[infinispan-dev] Infinispan and OpenShift/Kubernetes PetSets
Sebastian Laskawiec
slaskawi at redhat.com
Fri Aug 19 05:00:12 EDT 2016
Hey!
I've been playing with Kubernetes PetSets [1] for a while and I'd like to
share some thoughts. Before I dig in, let me give you some PetSets
highlights:
- PetSets are alpha resources for managing stateful apps in Kubernetes
1.3 (and OpenShift Origin 1.3).
- Since this is an alpha resource, there are no guarantees about
backwards compatibility. Alpha resources can also be disabled in some
public cloud providers (you can control which API versions are accessible
[2]).
- PetSets allows starting pods in sequence (not relevant for us, but
this is a killer feature for master-slave systems).
- Each Pod has it's own unique entry in DNS, which makes discovery very
simple (I'll dig into that a bit later)
- Volumes are always mounted to the same Pods, which is very important
in Cache Store scenarios when we restart pods (e.g. Rolling Upgrades [3]).
Thoughts and ideas after spending some time playing with this feature:
- PetSets make discovery a lot easier. It's a combination of two things
- Headless Services [4] which create multiple A records in DNS and
predictable host names. Each Pod has it's own unique DNS entry following
pattern: {PetSetName}-{PodIndex}.{ServiceName} [5]. Here's an example of an
Infinispan PetSet deployed on my local cluster [6]. As you can see we have
all domain names and IPs from a single DNS query.
- Maybe we could perform discovery using this mechanism? I'm aware of
DNS discovery implemented in KUBE_PING [7][8] but the code looks trivial
[9] so maybe it should be implement inside JGroups? @Bela - WDYT?
- PetSets do not integrate well with OpenShift 'new-app' command. In
other words, our users will need to use provided yaml (or json) files to
create Infinispan cluster. It's not a show-stopper but it's a bit less
convenient than 'oc new-app'.
- Since PetSets are alpha resources they need to be considered as
secondary way to deploy Infinispan on Kubernetes and OpenShift.
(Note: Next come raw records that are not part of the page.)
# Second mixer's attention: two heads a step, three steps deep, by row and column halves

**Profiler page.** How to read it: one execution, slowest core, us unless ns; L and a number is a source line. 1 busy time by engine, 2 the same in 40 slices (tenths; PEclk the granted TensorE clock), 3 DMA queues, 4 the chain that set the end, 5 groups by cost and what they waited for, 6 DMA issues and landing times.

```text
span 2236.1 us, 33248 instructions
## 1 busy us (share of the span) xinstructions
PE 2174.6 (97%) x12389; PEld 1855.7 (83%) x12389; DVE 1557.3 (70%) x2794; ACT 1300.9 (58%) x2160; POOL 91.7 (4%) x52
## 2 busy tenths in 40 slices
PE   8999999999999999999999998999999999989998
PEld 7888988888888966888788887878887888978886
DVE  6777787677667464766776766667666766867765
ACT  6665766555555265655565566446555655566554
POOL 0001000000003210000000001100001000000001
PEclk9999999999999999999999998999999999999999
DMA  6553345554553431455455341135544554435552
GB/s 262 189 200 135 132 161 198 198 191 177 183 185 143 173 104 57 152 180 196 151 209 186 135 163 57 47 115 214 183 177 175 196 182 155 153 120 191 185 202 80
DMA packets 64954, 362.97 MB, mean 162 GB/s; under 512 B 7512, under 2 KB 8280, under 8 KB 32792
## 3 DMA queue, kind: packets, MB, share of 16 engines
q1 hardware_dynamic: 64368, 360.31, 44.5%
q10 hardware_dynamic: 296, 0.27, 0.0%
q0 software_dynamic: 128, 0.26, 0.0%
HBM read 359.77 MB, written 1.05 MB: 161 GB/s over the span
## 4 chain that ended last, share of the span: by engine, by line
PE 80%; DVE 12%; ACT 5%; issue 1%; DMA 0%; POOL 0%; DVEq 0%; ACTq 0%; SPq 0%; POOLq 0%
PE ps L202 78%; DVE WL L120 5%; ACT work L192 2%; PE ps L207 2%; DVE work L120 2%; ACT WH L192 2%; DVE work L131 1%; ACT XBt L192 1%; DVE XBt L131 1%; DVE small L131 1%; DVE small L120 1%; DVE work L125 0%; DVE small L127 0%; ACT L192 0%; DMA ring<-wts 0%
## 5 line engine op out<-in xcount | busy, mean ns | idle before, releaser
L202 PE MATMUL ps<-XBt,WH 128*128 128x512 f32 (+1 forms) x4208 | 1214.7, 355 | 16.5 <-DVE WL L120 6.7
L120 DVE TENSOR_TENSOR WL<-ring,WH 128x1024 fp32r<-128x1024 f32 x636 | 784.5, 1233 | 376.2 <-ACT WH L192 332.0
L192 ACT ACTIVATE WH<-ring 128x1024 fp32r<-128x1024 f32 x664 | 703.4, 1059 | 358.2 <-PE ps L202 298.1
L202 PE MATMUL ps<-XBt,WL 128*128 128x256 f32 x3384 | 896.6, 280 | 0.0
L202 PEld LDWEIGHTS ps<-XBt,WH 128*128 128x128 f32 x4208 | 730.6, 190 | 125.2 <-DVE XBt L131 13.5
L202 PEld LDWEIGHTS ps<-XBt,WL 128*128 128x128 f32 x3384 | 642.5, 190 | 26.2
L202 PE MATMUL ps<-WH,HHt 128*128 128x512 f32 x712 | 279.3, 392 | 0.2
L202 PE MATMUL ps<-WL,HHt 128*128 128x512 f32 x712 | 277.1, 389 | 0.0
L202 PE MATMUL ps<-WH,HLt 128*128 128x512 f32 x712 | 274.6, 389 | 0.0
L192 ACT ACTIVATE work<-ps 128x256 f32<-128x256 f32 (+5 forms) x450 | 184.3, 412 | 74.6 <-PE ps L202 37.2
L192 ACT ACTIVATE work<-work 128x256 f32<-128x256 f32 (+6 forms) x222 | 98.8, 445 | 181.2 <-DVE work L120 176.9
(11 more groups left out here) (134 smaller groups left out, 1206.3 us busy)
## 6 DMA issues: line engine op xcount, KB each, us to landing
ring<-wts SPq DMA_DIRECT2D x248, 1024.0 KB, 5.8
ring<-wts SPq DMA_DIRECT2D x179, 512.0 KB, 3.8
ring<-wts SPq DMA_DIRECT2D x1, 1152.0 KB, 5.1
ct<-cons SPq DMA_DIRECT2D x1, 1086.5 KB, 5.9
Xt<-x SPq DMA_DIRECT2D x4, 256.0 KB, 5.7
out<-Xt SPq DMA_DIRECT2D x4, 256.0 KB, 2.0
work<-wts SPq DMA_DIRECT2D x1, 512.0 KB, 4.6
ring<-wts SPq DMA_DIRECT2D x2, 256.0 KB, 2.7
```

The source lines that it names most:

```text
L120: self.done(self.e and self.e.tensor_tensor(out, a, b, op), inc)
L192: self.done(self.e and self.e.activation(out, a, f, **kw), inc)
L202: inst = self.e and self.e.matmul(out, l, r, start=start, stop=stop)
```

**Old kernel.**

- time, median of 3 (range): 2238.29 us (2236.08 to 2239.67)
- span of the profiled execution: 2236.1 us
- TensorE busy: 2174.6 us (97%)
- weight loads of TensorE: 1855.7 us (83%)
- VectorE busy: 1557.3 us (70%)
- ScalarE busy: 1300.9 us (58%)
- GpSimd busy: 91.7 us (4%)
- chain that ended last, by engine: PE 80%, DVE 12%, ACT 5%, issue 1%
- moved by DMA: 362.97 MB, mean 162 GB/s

- Finally, the persistent volumes - since a Pod always gets the same
volume, it would be safe to use any file-based cache store.
If you'd like to play with PetSets on your local environment, here are
necessary yaml files [10].
Thanks
Sebastian
[1] http://kubernetes.io/docs/user-guide/petset/
[2] For checking which APIs are accessible, use 'kubectl api-versions'
[3]
http://infinispan.org/docs/stable/user_guide/user_guide.html#_Rolling_chapter
[4] http://kubernetes.io/docs/user-guide/services/#headless-services
[5] http://kubernetes.io/docs/user-guide/petset/#peer-discovery
[6] https://gist.github.com/slaskawi/0866e63a39276f8ab66376229716a676
[7] https://github.com/jboss-openshift/openshift-ping/tree/master/dns
[8] https://github.com/jgroups-extras/jgroups-kubernetes/tree/master/dns
[9] http://stackoverflow.com/a/12405896/562699
[10] You might need to adjust ImageStream.